Work required: From the records below, copy each line in which the string "lines" occurs.

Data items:
"""

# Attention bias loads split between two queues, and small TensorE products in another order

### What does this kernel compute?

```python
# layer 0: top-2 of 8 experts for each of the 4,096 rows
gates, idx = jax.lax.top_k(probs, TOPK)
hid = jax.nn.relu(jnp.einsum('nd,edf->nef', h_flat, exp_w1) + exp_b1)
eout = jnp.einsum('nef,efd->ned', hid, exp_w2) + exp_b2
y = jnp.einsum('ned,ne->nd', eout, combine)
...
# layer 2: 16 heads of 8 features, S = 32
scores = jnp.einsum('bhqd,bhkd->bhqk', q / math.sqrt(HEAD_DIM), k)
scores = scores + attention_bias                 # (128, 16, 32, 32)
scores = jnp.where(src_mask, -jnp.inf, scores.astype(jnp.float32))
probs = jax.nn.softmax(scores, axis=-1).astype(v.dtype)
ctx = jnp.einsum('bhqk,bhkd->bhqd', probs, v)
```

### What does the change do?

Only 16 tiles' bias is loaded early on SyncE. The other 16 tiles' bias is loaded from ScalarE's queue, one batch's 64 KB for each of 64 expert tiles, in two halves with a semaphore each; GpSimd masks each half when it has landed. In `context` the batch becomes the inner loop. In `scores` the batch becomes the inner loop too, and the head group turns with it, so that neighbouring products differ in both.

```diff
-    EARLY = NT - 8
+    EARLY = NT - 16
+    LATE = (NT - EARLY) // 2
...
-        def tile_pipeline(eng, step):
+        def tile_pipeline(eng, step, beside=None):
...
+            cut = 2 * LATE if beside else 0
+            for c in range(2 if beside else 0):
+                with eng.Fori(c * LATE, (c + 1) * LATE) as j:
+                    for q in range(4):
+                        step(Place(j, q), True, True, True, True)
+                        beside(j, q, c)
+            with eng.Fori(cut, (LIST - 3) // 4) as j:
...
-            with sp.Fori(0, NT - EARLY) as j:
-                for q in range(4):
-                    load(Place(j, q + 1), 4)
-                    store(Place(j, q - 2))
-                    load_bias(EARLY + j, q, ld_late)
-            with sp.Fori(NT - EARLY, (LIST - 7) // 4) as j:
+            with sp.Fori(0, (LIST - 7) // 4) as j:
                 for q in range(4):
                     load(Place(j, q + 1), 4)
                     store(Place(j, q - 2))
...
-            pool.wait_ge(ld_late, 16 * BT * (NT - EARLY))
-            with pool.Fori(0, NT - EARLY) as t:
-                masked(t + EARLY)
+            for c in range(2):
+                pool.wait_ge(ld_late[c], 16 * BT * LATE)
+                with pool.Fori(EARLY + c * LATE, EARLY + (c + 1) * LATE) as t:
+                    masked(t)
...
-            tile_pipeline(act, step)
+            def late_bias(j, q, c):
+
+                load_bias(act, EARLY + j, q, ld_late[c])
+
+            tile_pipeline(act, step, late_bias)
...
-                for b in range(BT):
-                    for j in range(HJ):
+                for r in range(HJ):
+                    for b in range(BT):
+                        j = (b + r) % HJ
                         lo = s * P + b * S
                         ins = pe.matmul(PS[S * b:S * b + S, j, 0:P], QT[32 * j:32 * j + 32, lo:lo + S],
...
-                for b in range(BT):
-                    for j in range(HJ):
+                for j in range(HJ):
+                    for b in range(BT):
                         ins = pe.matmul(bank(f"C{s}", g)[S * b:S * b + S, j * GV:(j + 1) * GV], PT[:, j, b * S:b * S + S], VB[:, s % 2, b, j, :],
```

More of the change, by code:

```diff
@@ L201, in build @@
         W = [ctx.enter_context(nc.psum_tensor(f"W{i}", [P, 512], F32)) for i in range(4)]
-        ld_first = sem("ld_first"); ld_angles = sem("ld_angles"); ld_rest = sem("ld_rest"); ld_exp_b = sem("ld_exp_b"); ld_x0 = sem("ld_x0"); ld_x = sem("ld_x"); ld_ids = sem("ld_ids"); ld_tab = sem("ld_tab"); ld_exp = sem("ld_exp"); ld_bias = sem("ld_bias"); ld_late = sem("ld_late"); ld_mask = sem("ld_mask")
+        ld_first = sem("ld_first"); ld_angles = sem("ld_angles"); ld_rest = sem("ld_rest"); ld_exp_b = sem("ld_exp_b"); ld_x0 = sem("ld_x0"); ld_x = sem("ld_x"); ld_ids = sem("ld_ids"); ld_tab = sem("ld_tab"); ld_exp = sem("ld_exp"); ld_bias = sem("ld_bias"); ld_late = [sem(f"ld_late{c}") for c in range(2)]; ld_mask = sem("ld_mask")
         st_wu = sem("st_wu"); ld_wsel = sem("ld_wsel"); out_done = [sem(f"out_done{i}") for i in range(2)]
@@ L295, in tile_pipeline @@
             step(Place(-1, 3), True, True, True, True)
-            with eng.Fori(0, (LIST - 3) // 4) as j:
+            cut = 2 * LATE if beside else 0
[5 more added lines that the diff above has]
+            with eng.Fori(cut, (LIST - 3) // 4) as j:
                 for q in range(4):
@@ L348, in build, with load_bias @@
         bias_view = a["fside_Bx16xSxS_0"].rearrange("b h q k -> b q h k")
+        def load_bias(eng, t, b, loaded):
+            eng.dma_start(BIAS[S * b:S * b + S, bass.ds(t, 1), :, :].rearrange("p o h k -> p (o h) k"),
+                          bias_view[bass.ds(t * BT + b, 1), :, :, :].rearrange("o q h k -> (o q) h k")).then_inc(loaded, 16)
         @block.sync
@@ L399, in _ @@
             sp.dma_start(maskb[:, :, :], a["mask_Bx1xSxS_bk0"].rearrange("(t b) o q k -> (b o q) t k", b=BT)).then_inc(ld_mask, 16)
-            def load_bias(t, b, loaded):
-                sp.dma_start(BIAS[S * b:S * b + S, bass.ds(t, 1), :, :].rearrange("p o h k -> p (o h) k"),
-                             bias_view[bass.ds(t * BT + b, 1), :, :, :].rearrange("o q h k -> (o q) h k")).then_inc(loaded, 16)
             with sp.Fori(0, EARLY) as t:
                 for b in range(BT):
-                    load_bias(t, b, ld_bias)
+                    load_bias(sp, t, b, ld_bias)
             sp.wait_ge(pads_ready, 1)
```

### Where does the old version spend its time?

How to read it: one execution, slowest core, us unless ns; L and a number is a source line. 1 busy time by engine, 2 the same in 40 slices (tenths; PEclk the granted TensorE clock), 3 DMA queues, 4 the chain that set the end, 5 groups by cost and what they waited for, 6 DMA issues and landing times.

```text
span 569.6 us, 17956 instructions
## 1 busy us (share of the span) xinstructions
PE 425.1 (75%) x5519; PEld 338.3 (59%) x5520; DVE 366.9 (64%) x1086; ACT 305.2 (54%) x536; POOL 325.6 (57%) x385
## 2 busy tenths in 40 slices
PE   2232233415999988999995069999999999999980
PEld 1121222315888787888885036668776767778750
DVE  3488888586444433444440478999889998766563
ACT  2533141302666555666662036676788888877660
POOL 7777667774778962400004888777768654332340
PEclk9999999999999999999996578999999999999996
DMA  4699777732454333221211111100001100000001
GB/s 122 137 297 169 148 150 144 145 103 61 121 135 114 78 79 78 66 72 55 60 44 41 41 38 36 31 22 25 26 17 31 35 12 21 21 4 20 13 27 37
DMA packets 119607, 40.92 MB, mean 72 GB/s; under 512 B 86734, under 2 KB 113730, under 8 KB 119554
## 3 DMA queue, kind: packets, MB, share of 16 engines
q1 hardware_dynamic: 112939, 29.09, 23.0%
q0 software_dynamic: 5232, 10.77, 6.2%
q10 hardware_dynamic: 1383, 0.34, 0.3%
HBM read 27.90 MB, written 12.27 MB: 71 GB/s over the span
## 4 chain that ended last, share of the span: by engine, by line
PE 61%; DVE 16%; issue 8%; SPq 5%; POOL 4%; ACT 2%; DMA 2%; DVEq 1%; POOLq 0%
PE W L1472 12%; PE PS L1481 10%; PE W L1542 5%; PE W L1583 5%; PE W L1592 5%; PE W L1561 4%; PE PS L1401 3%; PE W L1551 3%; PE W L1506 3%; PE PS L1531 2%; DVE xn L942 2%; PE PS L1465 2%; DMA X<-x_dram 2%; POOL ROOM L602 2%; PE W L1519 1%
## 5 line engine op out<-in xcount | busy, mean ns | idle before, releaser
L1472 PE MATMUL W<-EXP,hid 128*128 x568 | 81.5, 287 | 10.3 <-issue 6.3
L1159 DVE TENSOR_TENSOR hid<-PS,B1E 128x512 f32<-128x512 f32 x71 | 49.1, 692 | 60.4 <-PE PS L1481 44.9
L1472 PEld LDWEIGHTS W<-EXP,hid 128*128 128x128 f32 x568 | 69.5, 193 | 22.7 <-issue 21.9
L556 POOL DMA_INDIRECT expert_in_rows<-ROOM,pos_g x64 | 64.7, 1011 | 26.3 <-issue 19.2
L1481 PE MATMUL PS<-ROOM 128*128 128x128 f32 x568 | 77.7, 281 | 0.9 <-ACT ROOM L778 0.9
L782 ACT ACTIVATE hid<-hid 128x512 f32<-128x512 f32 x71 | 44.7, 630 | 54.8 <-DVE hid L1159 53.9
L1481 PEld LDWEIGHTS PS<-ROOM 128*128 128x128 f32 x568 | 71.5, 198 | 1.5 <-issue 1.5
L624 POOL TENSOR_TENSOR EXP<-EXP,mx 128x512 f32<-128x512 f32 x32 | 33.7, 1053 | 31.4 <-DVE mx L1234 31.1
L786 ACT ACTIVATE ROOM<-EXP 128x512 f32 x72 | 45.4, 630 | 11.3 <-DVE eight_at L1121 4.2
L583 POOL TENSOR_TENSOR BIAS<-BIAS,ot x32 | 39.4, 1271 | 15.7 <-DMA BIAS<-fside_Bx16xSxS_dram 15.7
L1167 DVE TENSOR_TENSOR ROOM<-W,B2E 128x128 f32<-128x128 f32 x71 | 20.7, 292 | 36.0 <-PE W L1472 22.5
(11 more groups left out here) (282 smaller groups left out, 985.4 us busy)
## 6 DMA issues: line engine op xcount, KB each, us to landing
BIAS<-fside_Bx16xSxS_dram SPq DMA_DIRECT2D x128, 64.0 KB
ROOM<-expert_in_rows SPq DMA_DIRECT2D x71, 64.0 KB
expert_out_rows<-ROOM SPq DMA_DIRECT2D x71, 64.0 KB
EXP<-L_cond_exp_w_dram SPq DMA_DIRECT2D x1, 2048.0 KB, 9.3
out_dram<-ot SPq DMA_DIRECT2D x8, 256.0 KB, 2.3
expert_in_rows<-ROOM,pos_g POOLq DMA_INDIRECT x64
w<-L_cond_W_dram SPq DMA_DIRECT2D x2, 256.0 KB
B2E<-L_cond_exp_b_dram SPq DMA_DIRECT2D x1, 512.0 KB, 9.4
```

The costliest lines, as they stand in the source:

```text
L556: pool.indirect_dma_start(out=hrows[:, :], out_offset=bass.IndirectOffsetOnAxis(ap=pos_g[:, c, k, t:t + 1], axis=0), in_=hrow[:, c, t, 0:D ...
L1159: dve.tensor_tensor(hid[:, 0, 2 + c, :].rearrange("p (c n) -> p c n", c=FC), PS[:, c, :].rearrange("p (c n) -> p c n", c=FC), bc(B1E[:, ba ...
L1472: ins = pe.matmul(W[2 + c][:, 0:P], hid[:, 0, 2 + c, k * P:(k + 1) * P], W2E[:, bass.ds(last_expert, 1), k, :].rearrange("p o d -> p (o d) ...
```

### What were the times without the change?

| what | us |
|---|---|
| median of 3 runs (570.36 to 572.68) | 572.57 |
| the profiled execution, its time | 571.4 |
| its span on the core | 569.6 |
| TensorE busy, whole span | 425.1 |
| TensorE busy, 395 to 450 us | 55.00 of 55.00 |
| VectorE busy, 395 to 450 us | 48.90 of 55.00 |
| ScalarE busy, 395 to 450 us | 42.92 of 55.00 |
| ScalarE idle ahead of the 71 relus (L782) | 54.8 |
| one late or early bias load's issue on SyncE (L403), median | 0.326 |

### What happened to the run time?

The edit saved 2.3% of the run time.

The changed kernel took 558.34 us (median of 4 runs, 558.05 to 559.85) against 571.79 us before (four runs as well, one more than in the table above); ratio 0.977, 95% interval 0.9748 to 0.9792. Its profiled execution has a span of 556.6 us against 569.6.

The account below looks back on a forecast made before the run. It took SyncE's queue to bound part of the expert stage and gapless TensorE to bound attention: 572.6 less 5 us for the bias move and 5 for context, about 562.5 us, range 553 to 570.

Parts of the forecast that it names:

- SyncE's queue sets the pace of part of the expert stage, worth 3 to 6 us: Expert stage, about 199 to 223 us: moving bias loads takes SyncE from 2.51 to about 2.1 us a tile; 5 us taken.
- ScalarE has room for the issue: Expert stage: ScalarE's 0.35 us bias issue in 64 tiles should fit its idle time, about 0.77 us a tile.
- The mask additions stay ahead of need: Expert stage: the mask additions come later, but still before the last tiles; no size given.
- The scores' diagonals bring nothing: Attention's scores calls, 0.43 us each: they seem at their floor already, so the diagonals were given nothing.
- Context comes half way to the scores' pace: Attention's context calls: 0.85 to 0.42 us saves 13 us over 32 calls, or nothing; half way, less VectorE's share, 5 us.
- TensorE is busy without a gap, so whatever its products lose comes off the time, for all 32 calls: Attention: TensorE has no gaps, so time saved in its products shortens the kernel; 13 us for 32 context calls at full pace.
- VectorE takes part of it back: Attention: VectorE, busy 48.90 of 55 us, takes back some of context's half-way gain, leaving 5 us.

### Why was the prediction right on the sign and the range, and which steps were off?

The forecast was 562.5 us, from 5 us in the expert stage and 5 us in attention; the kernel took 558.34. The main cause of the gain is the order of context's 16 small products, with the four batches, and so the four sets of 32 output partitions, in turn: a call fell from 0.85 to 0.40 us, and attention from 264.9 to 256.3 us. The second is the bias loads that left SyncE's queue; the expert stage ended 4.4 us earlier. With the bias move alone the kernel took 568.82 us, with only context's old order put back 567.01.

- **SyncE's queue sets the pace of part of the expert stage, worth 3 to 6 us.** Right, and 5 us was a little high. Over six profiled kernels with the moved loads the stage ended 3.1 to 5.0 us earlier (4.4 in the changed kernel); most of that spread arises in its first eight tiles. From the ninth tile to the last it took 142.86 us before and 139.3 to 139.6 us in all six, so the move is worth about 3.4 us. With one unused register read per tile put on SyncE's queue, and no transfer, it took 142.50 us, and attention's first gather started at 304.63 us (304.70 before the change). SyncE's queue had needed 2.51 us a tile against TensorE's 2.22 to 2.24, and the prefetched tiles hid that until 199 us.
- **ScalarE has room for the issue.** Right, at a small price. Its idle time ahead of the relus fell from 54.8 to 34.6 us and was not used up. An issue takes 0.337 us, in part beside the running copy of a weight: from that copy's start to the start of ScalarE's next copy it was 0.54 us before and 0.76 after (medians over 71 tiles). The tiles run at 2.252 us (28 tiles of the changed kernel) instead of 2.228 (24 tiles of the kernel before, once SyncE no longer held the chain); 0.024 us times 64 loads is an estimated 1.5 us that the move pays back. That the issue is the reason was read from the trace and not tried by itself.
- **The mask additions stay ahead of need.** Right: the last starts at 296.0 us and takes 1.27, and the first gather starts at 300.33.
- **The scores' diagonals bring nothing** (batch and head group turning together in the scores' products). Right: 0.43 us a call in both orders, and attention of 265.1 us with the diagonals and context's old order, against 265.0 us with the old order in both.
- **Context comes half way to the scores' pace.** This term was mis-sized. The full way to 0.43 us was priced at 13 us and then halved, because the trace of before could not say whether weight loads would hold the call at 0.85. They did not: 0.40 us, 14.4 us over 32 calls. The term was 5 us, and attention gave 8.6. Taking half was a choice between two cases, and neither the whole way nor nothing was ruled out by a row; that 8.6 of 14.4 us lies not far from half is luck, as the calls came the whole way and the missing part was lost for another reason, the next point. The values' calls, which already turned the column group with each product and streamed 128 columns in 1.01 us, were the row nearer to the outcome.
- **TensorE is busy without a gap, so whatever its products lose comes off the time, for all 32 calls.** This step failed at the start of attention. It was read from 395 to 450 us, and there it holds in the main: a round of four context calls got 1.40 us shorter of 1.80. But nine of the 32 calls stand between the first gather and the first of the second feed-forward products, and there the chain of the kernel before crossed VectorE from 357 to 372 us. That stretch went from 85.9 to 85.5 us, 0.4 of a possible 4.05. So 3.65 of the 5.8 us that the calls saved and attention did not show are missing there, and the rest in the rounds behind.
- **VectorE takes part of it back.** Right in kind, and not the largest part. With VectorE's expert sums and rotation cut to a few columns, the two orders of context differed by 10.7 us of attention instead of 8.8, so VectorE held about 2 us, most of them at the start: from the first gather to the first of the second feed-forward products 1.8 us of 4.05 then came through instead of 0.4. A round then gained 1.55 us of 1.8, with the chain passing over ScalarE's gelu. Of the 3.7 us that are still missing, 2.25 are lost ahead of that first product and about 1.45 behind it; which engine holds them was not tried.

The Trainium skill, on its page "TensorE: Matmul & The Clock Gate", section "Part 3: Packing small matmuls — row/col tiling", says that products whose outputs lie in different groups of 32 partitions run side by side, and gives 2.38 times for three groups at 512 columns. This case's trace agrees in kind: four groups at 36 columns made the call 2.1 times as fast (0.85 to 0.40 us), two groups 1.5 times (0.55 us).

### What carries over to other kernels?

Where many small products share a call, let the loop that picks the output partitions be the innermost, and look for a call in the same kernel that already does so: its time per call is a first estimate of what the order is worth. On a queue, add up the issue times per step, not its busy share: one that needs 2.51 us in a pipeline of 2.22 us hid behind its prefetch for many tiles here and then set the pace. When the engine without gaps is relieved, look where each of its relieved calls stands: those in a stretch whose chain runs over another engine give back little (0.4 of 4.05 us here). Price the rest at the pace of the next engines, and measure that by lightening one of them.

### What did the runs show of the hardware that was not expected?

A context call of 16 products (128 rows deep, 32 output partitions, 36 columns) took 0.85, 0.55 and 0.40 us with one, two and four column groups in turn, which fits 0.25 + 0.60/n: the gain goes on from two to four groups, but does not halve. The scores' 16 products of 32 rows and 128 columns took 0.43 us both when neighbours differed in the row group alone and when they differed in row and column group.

"""

Your response:
[5 more added lines that the diff above has]
The costliest lines, as they stand in the source:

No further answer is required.